Hella Nation - Evan Wright [128]
IN ADDITION TO BEING SOBER, all of them are currently attempting to live under the gentle tyranny of committed relationships with wives or long-term girlfriends.
An hour before showtime, Nikki is on his cell phone speaking to his wife, former Playboy model and Baywatch star Donna D’Errico, about a medical problem with one of their four children.
“My six-year-old is having dizzy spells and headaches,” he says, flipping his phone off. “He’s having a CAT scan next week, but you never know what can cause it. I just finished reading a book about all the problems drinking milk can cause.” Nikki looks up portentously. He is the band’s deep thinker. “Do you realize we are the only species on earth that drinks milk as adults?”

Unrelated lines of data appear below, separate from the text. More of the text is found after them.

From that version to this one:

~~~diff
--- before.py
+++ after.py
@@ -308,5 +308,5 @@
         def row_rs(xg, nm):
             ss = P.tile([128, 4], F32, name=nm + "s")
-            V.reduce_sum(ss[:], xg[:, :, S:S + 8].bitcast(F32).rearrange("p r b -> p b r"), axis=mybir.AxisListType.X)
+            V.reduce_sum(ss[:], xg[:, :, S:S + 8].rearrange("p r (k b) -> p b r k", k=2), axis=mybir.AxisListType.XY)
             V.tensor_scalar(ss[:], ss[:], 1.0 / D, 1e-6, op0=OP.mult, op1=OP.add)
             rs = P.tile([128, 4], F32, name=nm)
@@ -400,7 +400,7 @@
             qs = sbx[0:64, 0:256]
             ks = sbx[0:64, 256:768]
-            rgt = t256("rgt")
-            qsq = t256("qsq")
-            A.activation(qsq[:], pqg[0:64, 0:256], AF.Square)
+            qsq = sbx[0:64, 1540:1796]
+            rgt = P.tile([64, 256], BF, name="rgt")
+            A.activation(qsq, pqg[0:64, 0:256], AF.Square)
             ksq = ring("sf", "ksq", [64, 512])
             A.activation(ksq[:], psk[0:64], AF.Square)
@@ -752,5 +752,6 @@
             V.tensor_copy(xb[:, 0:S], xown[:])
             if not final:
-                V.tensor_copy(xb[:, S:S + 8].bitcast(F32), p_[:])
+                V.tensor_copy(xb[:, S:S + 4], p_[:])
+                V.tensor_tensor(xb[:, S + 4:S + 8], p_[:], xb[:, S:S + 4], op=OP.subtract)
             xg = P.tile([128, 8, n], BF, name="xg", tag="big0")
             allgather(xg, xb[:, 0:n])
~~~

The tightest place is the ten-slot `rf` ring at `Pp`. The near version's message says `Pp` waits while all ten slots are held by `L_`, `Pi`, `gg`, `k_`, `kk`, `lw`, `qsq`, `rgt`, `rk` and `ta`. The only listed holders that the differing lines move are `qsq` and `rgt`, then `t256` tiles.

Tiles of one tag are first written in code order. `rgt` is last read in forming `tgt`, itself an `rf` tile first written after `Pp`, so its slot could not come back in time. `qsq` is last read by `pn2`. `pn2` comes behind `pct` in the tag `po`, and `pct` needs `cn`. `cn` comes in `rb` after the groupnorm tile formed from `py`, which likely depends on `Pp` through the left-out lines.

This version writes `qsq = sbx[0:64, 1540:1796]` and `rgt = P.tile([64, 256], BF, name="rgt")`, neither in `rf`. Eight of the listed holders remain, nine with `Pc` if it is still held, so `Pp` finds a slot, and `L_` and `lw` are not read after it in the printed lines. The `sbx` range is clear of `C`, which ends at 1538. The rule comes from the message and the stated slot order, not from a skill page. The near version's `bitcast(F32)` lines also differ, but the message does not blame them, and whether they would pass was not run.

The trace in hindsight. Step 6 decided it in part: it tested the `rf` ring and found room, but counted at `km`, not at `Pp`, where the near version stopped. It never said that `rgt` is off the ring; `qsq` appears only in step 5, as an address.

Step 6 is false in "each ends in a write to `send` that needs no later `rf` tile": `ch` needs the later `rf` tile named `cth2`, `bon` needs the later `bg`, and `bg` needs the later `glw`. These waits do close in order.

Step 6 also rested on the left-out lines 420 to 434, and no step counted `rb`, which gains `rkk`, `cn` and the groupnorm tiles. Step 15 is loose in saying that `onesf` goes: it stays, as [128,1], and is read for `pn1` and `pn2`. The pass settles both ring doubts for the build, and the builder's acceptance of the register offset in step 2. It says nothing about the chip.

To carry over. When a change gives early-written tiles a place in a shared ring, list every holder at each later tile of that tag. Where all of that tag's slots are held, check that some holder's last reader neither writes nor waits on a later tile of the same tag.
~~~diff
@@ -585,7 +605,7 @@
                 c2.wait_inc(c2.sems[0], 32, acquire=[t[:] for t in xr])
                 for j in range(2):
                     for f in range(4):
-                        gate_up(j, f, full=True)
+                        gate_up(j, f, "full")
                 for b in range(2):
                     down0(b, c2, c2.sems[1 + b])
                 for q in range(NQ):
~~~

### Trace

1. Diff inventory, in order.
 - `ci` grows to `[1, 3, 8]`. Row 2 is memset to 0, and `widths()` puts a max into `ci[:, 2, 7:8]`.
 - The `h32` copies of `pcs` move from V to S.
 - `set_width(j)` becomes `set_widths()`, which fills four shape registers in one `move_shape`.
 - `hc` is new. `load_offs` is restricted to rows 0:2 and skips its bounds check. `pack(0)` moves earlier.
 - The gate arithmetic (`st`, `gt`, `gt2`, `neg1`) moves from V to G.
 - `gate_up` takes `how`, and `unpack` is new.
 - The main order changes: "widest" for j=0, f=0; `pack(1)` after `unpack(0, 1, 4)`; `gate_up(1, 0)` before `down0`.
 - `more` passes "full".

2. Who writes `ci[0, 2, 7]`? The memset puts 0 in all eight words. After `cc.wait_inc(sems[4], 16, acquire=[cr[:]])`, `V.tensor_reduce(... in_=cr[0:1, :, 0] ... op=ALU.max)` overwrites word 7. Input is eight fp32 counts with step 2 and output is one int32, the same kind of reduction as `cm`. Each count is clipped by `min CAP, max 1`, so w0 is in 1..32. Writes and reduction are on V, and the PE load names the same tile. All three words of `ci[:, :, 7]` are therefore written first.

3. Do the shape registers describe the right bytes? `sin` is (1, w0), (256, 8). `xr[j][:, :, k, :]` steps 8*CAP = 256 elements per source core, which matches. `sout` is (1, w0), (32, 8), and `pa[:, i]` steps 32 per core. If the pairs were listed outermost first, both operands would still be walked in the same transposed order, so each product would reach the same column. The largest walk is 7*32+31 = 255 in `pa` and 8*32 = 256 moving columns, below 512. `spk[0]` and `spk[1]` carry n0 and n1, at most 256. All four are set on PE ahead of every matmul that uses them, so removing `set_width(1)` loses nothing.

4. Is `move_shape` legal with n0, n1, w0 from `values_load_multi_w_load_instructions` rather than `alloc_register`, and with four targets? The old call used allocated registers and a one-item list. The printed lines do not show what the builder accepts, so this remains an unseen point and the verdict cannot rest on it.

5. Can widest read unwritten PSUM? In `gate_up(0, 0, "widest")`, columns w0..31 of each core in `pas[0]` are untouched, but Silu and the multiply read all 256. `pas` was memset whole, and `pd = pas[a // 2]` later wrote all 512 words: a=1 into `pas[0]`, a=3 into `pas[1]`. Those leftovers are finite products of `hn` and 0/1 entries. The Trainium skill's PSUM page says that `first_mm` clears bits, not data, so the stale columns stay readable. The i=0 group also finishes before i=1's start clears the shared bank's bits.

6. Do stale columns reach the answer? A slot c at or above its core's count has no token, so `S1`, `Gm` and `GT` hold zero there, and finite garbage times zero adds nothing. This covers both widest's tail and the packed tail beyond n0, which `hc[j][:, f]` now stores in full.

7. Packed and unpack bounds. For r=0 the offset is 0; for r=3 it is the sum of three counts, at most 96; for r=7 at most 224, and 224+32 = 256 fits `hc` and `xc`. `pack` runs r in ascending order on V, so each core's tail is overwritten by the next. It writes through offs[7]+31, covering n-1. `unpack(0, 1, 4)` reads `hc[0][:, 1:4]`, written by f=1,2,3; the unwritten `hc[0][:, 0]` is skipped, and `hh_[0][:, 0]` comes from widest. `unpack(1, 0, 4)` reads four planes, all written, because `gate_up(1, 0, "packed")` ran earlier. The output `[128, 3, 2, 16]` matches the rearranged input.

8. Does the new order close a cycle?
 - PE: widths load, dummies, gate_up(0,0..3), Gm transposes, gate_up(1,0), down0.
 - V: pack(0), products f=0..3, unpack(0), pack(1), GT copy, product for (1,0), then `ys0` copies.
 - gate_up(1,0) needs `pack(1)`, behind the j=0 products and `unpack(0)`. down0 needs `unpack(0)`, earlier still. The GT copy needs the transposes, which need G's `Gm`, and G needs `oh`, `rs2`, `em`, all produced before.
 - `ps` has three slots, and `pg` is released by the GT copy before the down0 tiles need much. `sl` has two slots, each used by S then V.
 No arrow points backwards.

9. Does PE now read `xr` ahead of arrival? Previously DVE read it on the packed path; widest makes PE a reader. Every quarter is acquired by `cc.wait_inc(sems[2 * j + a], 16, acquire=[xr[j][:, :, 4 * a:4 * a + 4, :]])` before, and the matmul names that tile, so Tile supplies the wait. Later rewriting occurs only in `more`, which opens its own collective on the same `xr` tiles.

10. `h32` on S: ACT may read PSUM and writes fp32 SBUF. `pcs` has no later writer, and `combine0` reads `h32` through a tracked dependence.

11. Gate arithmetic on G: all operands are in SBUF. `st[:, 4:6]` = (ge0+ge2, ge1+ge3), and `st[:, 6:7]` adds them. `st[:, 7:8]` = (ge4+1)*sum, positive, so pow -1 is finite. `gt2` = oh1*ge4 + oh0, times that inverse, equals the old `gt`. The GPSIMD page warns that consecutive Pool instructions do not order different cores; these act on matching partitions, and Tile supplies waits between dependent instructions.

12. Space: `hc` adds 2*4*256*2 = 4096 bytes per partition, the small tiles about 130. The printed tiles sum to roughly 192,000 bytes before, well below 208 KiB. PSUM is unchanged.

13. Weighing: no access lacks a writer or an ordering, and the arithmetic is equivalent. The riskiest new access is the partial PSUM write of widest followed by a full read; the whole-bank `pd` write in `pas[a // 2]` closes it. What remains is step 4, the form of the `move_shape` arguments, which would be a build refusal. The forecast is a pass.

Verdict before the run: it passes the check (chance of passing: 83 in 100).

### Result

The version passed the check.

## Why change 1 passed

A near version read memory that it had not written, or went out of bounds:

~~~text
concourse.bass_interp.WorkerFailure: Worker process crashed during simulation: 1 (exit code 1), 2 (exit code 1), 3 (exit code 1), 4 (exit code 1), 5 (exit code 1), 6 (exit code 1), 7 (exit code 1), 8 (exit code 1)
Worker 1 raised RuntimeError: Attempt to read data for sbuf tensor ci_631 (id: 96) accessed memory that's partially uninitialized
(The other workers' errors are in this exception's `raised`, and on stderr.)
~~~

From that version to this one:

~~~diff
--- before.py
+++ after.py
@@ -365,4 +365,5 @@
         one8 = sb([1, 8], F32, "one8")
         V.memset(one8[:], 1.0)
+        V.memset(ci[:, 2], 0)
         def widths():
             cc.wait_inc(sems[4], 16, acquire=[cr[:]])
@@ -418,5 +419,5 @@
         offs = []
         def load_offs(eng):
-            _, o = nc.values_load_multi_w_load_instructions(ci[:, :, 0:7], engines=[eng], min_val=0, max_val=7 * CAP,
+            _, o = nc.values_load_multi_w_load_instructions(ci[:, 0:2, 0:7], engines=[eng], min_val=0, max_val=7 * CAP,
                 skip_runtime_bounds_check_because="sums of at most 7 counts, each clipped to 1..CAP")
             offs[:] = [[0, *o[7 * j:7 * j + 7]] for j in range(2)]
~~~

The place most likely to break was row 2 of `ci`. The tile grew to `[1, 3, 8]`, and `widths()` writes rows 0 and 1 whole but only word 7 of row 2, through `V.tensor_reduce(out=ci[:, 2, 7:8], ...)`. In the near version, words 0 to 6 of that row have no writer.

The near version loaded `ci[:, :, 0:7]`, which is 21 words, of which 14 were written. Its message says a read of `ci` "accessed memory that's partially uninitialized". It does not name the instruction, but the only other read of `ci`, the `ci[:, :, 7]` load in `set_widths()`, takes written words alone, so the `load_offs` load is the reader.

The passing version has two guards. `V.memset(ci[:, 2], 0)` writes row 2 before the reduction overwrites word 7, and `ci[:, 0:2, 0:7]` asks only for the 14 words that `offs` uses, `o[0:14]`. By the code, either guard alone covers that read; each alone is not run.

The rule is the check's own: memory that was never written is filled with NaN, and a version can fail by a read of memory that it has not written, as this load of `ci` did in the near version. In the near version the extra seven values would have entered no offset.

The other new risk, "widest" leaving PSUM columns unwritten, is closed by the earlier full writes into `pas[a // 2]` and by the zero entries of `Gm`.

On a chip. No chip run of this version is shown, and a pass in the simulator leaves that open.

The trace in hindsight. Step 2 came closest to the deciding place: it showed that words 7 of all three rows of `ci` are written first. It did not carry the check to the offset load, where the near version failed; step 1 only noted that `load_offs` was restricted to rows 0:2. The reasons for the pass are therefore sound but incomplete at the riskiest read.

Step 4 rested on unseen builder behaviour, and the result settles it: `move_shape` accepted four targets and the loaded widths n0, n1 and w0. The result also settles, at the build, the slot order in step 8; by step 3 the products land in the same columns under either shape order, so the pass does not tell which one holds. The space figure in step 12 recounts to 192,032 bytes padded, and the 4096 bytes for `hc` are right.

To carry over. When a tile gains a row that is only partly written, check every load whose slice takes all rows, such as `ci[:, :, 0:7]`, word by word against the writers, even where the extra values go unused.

“Cats drink milk,” Vince counters.
“You’re right.” Nikki laughs, with a huge grin that spreads out beneath the shadow cast by his cowboy hat. “Fuck that stupid book.”
“When Pam was lactating,” Tommy recalls, “I was wigging on the sweetness of her milk. A while ago Pam and I were in the kitchen with her mother. Her mom bent over in the refrigerator, and Pam started squirting me with it. Her mom saw us, and was like, ‘Can’t you guys wait!’
“We freaked out Pam’s doctor. We were screwing eleven days after Brandon was born.”
“Donna told me she’s coming in to New York tomorrow with her suitcase stuffed full of stuff she bought at Trashy Lingerie.”
“Heidi’s coming in tonight.” Vince stretches back in a Barcalounger draped in leopard skin, smiling at the thought of seeing his girlfriend, Playboy model Heidi Mark. “I can’t wait to crack her open.”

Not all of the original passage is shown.